The New Yorker April 13, 2020 pp16-22 DEPT. OF SCIENCE “ATTACK MODE” “Can we create antivirals to combat the next pandemic?” By Mathew Hutson
“With each new virus, we’ve scramble for a new treatment. Our approach has been ‘one bug, one drug’”
Recent History
1994-HIV, Human Immunodeficiency Virus AKA the AIDs Virus-A RNA virus. David “Ho found that a certain class of drugs could dramatically reduce the viral load of AIDS patients”. But RNA viruses, of all microbes, are especially able to rapidly become resistant by mutating. So, Ho’s team developed an “an ‘AIDs Cocktail’” consisting for four drugs that reduced HIV's ability to evade therapy.
SARS-CoV, a coronavirus, causing a Severe Acute Respiratory Syndrome emerged in China November 2002 but was contained and ended in July 2003.
“Another coronavirus, MERS-CoV, caused an outbreak in the Arabian Peninsula; Middle East respiratory syndrome” in 2012 but “passed quickly”.
SARS-CoV-2 or COVID-19, another coronavirus, in China on or before December 2019 has, as we are all aware, become a pandemic that won't end until there is sufficient herd immunity and ultimatlely an effective vaccine if one can be developed.
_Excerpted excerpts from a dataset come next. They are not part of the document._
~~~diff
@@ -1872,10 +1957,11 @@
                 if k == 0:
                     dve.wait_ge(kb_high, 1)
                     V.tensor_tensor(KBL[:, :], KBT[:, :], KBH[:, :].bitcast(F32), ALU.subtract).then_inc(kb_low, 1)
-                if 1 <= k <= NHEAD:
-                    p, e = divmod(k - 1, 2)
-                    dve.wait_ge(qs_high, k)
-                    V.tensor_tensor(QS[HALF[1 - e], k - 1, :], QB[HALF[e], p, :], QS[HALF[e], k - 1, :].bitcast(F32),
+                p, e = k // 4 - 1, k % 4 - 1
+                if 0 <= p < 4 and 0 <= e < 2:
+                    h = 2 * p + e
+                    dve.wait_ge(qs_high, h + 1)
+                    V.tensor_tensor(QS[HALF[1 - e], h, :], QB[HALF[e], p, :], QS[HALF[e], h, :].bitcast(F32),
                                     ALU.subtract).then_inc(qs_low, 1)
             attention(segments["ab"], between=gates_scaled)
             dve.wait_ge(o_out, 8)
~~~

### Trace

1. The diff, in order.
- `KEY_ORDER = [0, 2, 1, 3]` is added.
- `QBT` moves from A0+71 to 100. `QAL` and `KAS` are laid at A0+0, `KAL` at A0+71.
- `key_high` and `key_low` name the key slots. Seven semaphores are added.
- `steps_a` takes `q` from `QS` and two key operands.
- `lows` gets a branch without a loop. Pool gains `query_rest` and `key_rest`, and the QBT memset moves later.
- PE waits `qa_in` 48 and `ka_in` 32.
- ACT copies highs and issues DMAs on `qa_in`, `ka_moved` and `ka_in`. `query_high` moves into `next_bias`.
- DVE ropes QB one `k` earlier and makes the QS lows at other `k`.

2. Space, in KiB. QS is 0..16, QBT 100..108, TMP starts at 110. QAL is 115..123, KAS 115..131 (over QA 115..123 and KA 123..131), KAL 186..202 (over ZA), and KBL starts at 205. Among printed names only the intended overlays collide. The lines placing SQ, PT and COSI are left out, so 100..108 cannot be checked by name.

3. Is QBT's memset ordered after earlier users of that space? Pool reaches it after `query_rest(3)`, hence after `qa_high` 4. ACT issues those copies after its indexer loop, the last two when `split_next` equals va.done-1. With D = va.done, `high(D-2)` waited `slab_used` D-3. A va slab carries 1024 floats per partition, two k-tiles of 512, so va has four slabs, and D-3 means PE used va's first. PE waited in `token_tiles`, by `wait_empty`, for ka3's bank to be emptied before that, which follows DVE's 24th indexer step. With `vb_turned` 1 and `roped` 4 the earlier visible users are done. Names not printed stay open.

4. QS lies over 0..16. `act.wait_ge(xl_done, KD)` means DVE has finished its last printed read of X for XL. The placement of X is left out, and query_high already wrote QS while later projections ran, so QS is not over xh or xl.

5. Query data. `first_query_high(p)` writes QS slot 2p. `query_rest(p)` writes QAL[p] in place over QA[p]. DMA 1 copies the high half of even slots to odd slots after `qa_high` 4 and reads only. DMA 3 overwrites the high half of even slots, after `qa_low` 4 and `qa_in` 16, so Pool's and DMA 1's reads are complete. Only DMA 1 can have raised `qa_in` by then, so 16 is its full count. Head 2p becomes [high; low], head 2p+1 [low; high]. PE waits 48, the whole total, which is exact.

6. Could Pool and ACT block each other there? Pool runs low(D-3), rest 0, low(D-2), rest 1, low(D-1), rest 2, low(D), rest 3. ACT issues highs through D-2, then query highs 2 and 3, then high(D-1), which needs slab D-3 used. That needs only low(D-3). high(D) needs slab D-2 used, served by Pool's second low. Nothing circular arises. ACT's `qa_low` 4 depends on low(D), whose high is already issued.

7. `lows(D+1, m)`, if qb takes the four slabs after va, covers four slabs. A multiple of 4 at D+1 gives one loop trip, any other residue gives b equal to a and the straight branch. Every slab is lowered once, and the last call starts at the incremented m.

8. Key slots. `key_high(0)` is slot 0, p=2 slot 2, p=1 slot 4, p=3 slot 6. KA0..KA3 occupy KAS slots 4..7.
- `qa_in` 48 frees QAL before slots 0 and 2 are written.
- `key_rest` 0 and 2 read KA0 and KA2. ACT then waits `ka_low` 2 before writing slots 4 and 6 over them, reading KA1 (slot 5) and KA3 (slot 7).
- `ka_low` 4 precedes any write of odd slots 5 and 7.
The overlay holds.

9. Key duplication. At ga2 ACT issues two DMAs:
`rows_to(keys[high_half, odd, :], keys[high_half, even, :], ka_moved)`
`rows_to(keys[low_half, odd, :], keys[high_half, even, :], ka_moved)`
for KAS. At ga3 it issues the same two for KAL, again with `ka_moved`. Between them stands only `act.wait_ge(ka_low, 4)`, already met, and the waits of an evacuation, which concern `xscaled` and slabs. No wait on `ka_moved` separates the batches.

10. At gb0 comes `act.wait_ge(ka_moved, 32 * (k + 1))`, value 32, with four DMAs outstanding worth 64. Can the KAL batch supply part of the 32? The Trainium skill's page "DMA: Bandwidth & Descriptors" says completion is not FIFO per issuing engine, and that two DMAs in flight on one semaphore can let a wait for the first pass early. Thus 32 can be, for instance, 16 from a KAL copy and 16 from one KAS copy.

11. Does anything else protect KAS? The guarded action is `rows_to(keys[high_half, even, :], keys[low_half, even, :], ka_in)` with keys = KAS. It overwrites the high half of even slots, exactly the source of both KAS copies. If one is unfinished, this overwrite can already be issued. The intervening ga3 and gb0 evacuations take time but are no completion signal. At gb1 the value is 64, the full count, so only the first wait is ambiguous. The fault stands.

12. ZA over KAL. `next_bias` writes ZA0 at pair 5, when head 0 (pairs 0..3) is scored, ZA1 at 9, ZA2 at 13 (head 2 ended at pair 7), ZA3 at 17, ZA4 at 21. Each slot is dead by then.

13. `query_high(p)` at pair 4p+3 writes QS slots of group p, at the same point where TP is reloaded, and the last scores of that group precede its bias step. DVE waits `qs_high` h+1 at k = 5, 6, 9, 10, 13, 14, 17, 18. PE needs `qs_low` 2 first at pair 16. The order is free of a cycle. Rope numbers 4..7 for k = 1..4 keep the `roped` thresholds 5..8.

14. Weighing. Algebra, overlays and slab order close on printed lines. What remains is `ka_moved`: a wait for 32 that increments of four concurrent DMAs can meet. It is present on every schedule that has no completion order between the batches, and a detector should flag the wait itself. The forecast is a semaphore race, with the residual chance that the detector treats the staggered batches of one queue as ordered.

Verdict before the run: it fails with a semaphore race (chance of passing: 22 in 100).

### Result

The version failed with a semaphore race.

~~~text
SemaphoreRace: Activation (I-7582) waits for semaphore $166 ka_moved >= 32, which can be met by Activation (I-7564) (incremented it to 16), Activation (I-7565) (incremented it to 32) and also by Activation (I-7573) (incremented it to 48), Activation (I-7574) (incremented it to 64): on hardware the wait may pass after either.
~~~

HIV and HCV are examples of viruses without an effective vaccine.
As it turns out, acute viral syndromes that resolve rapidly and without much mortality are not profitable pursuits for biopharma and are not funded by government-research grants. COVID-19 given its global spread and mortality has gotten everyone’s attention and funding is being provided.
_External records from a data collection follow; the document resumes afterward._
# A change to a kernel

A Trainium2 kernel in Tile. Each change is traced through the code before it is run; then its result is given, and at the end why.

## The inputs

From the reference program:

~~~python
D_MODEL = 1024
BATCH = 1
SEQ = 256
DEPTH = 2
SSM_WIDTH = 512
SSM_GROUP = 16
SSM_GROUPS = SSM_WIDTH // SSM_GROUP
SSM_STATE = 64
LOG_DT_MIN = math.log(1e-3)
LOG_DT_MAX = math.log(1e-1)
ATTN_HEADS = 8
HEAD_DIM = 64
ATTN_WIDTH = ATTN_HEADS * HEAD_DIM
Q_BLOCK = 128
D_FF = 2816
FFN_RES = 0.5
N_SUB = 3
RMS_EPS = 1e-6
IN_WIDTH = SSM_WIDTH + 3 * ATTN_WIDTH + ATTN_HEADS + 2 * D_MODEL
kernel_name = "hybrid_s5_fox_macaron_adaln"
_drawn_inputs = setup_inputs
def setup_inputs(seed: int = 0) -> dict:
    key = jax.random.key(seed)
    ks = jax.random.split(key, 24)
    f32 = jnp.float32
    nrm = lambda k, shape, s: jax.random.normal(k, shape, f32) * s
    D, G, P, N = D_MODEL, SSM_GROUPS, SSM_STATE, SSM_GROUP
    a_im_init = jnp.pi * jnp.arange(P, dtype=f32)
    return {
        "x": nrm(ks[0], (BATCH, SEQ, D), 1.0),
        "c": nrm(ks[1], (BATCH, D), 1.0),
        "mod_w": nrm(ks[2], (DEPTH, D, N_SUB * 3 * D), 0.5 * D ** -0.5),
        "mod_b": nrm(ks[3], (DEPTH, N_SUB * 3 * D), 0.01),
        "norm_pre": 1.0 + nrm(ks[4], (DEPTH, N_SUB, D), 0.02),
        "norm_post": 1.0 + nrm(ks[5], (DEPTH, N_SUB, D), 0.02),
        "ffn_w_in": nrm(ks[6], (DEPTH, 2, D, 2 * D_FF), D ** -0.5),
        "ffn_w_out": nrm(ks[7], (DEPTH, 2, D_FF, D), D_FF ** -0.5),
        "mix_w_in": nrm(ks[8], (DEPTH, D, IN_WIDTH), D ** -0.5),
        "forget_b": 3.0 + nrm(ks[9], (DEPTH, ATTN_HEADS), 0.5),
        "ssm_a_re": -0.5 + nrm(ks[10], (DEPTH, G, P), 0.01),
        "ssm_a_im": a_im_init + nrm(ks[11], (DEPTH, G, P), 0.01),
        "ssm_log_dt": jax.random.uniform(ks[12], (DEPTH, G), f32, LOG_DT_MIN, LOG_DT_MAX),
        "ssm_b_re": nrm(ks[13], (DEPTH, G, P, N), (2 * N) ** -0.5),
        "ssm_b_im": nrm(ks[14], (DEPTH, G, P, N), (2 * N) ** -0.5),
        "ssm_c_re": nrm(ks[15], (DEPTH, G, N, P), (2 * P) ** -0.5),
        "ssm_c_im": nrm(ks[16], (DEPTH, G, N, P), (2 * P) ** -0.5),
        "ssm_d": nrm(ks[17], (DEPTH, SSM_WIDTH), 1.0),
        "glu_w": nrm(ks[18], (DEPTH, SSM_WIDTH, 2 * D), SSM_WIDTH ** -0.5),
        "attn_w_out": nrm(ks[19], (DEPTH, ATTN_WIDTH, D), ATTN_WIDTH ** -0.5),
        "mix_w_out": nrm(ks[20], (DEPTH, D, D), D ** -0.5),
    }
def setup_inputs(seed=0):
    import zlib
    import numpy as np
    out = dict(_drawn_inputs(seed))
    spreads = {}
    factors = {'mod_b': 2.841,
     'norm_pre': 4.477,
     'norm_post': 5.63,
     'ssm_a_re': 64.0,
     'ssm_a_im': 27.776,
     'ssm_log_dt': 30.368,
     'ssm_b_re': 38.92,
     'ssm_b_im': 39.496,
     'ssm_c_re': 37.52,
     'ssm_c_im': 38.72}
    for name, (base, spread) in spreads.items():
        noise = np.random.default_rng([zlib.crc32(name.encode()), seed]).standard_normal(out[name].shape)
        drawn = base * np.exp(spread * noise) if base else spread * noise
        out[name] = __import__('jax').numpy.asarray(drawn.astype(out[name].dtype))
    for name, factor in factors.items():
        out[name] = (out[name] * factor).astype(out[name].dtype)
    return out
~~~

History of anti-microbial treatments.
In some cases, the route of transmission is such that education, changes in sanitation and certain precautions can limit the spread of microbial disease. Most bacteria don’t mutate rapidly and many antibiotics have been successful as treatments. Protozoa, like Malaria are spread by mosquitos and fleas but are restricted by “climate and geography” and public control measures can help like treating mosquito breading grounds with insecticides.
Viruses, especially RNA, are problematic because they mutate rapidly, can be spread by the respiratory route and some are infectious when the carrier is without signs or symptoms of disease. These viruses originate in animals but sometimes cross species and become capable of infecting humans by animal to human transmission and then proliferate further by human-to-human transmission. Some public health measures like frequent hand-washing and physical distancing can reduce the spread of a new virus. When a new pathogenic virus emerges the population is at risk because no innate immunity or vaccine exists. Effective vaccines, if they can be developed, boost immune defenses by stimulating the production of viral neutralizing antibodies that target the virus for elimination by host defenses. They are proactive treatments but can only be created after our exposure and thorough scientific research and development. Vaccines are typically very specific and designed to meet this year’s form of the virus when the virus is the type, like RNA viruses (includes influenza and coronavirus), that mutates rapidly.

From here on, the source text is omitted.